(Exercise prompt): Reproduce the material that follows, keeping every line exactly as it is.

(Input):
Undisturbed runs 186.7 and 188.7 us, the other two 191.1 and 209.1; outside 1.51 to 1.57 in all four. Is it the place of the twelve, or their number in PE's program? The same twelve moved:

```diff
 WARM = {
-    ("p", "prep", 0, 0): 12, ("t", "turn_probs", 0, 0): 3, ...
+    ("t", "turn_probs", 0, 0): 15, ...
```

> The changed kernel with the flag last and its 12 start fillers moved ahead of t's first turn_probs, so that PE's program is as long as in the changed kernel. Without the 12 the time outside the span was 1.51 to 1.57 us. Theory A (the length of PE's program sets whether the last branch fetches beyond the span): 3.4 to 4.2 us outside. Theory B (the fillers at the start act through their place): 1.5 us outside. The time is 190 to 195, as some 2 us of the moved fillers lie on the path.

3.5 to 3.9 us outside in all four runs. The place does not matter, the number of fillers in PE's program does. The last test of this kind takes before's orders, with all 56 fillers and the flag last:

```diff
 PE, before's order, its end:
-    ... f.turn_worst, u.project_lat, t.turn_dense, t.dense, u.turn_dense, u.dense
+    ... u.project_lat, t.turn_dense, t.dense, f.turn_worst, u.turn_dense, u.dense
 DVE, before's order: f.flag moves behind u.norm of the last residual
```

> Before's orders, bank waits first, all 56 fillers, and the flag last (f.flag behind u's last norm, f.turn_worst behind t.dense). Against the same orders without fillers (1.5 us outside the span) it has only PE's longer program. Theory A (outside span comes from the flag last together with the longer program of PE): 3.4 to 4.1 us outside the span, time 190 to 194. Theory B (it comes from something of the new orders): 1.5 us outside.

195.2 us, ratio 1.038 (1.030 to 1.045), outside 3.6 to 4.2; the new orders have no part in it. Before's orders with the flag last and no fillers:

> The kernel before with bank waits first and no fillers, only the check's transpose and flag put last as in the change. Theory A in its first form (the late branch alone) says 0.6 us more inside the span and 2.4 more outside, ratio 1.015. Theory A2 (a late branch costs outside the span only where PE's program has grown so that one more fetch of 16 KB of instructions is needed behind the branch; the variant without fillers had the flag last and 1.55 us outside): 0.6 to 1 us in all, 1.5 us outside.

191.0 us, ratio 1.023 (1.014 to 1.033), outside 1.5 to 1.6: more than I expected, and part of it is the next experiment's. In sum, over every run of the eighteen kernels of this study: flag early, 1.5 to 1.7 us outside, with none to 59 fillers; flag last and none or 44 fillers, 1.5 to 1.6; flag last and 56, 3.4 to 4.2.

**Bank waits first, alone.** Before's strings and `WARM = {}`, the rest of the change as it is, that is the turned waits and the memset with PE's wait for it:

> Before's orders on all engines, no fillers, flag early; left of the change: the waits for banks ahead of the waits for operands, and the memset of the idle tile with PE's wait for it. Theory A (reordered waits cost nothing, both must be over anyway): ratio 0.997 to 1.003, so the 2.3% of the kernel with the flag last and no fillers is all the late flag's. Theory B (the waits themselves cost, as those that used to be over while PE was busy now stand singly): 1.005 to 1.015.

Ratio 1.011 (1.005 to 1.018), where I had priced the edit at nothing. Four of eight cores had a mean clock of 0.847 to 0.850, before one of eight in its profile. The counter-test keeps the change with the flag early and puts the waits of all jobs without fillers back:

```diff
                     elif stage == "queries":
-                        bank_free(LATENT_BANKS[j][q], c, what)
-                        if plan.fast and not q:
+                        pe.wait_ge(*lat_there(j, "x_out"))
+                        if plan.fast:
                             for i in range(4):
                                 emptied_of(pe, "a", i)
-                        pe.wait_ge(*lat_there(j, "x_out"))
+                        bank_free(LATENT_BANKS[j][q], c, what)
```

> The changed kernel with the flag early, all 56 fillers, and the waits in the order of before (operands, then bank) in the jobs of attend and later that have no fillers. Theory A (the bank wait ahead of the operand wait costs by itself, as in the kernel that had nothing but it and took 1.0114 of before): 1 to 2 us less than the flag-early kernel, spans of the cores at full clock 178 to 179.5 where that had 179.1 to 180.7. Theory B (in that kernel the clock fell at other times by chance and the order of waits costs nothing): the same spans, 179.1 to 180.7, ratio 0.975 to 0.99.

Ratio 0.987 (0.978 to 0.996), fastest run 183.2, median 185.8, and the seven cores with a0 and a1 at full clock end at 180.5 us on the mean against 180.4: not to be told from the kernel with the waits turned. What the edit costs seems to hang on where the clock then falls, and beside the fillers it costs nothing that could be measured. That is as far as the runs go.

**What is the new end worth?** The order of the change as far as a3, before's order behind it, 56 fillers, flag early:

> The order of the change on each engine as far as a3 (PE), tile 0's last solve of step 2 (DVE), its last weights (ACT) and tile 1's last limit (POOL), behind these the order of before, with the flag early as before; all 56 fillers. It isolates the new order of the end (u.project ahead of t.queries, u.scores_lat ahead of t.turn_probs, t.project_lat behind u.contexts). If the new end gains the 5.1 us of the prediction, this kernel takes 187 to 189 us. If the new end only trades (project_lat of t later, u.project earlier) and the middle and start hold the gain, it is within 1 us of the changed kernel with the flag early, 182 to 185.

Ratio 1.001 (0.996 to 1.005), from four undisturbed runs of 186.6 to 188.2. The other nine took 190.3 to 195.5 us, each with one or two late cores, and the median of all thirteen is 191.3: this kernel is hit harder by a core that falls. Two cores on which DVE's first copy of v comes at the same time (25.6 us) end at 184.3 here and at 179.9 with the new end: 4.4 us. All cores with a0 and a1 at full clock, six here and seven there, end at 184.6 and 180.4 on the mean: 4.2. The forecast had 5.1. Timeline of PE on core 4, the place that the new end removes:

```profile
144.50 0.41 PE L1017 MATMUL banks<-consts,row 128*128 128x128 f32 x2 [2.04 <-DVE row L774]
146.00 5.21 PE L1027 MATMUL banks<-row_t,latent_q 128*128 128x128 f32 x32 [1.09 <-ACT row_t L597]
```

(Final answer):
Undisturbed runs 186.7 and 188.7 us, the other two 191.1 and 209.1; outside 1.51 to 1.57 in all four. Is it the place of the twelve, or their number in PE's program? The same twelve moved:

```diff
 WARM = {
-    ("p", "prep", 0, 0): 12, ("t", "turn_probs", 0, 0): 3, ...
+    ("t", "turn_probs", 0, 0): 15, ...
```

> The changed kernel with the flag last and its 12 start fillers moved ahead of t's first turn_probs, so that PE's program is as long as in the changed kernel. Without the 12 the time outside the span was 1.51 to 1.57 us. Theory A (the length of PE's program sets whether the last branch fetches beyond the span): 3.4 to 4.2 us outside. Theory B (the fillers at the start act through their place): 1.5 us outside. The time is 190 to 195, as some 2 us of the moved fillers lie on the path.

3.5 to 3.9 us outside in all four runs. The place does not matter, the number of fillers in PE's program does. The last test of this kind takes before's orders, with all 56 fillers and the flag last:

```diff
 PE, before's order, its end:
-    ... f.turn_worst, u.project_lat, t.turn_dense, t.dense, u.turn_dense, u.dense
+    ... u.project_lat, t.turn_dense, t.dense, f.turn_worst, u.turn_dense, u.dense
 DVE, before's order: f.flag moves behind u.norm of the last residual
```

> Before's orders, bank waits first, all 56 fillers, and the flag last (f.flag behind u's last norm, f.turn_worst behind t.dense). Against the same orders without fillers (1.5 us outside the span) it has only PE's longer program. Theory A (outside span comes from the flag last together with the longer program of PE): 3.4 to 4.1 us outside the span, time 190 to 194. Theory B (it comes from something of the new orders): 1.5 us outside.

195.2 us, ratio 1.038 (1.030 to 1.045), outside 3.6 to 4.2; the new orders have no part in it. Before's orders with the flag last and no fillers:

> The kernel before with bank waits first and no fillers, only the check's transpose and flag put last as in the change. Theory A in its first form (the late branch alone) says 0.6 us more inside the span and 2.4 more outside, ratio 1.015. Theory A2 (a late branch costs outside the span only where PE's program has grown so that one more fetch of 16 KB of instructions is needed behind the branch; the variant without fillers had the flag last and 1.55 us outside): 0.6 to 1 us in all, 1.5 us outside.

191.0 us, ratio 1.023 (1.014 to 1.033), outside 1.5 to 1.6: more than I expected, and part of it is the next experiment's. In sum, over every run of the eighteen kernels of this study: flag early, 1.5 to 1.7 us outside, with none to 59 fillers; flag last and none or 44 fillers, 1.5 to 1.6; flag last and 56, 3.4 to 4.2.

**Bank waits first, alone.** Before's strings and `WARM = {}`, the rest of the change as it is, that is the turned waits and the memset with PE's wait for it:

> Before's orders on all engines, no fillers, flag early; left of the change: the waits for banks ahead of the waits for operands, and the memset of the idle tile with PE's wait for it. Theory A (reordered waits cost nothing, both must be over anyway): ratio 0.997 to 1.003, so the 2.3% of the kernel with the flag last and no fillers is all the late flag's. Theory B (the waits themselves cost, as those that used to be over while PE was busy now stand singly): 1.005 to 1.015.

Ratio 1.011 (1.005 to 1.018), where I had priced the edit at nothing. Four of eight cores had a mean clock of 0.847 to 0.850, before one of eight in its profile. The counter-test keeps the change with the flag early and puts the waits of all jobs without fillers back:

```diff
                     elif stage == "queries":
-                        bank_free(LATENT_BANKS[j][q], c, what)
-                        if plan.fast and not q:
+                        pe.wait_ge(*lat_there(j, "x_out"))
+                        if plan.fast:
                             for i in range(4):
                                 emptied_of(pe, "a", i)
-                        pe.wait_ge(*lat_there(j, "x_out"))
+                        bank_free(LATENT_BANKS[j][q], c, what)
```

> The changed kernel with the flag early, all 56 fillers, and the waits in the order of before (operands, then bank) in the jobs of attend and later that have no fillers. Theory A (the bank wait ahead of the operand wait costs by itself, as in the kernel that had nothing but it and took 1.0114 of before): 1 to 2 us less than the flag-early kernel, spans of the cores at full clock 178 to 179.5 where that had 179.1 to 180.7. Theory B (in that kernel the clock fell at other times by chance and the order of waits costs nothing): the same spans, 179.1 to 180.7, ratio 0.975 to 0.99.

Ratio 0.987 (0.978 to 0.996), fastest run 183.2, median 185.8, and the seven cores with a0 and a1 at full clock end at 180.5 us on the mean against 180.4: not to be told from the kernel with the waits turned. What the edit costs seems to hang on where the clock then falls, and beside the fillers it costs nothing that could be measured. That is as far as the runs go.

**What is the new end worth?** The order of the change as far as a3, before's order behind it, 56 fillers, flag early:

> The order of the change on each engine as far as a3 (PE), tile 0's last solve of step 2 (DVE), its last weights (ACT) and tile 1's last limit (POOL), behind these the order of before, with the flag early as before; all 56 fillers. It isolates the new order of the end (u.project ahead of t.queries, u.scores_lat ahead of t.turn_probs, t.project_lat behind u.contexts). If the new end gains the 5.1 us of the prediction, this kernel takes 187 to 189 us. If the new end only trades (project_lat of t later, u.project earlier) and the middle and start hold the gain, it is within 1 us of the changed kernel with the flag early, 182 to 185.

Ratio 1.001 (0.996 to 1.005), from four undisturbed runs of 186.6 to 188.2. The other nine took 190.3 to 195.5 us, each with one or two late cores, and the median of all thirteen is 191.3: this kernel is hit harder by a core that falls. Two cores on which DVE's first copy of v comes at the same time (25.6 us) end at 184.3 here and at 179.9 with the new end: 4.4 us. All cores with a0 and a1 at full clock, six here and seven there, end at 184.6 and 180.4 on the mean: 4.2. The forecast had 5.1. Timeline of PE on core 4, the place that the new end removes:

```profile
144.50 0.41 PE L1017 MATMUL banks<-consts,row 128*128 128x128 f32 x2 [2.04 <-DVE row L774]
146.00 5.21 PE L1027 MATMUL banks<-row_t,latent_q 128*128 128x128 f32 x32 [1.09 <-ACT row_t L597]
```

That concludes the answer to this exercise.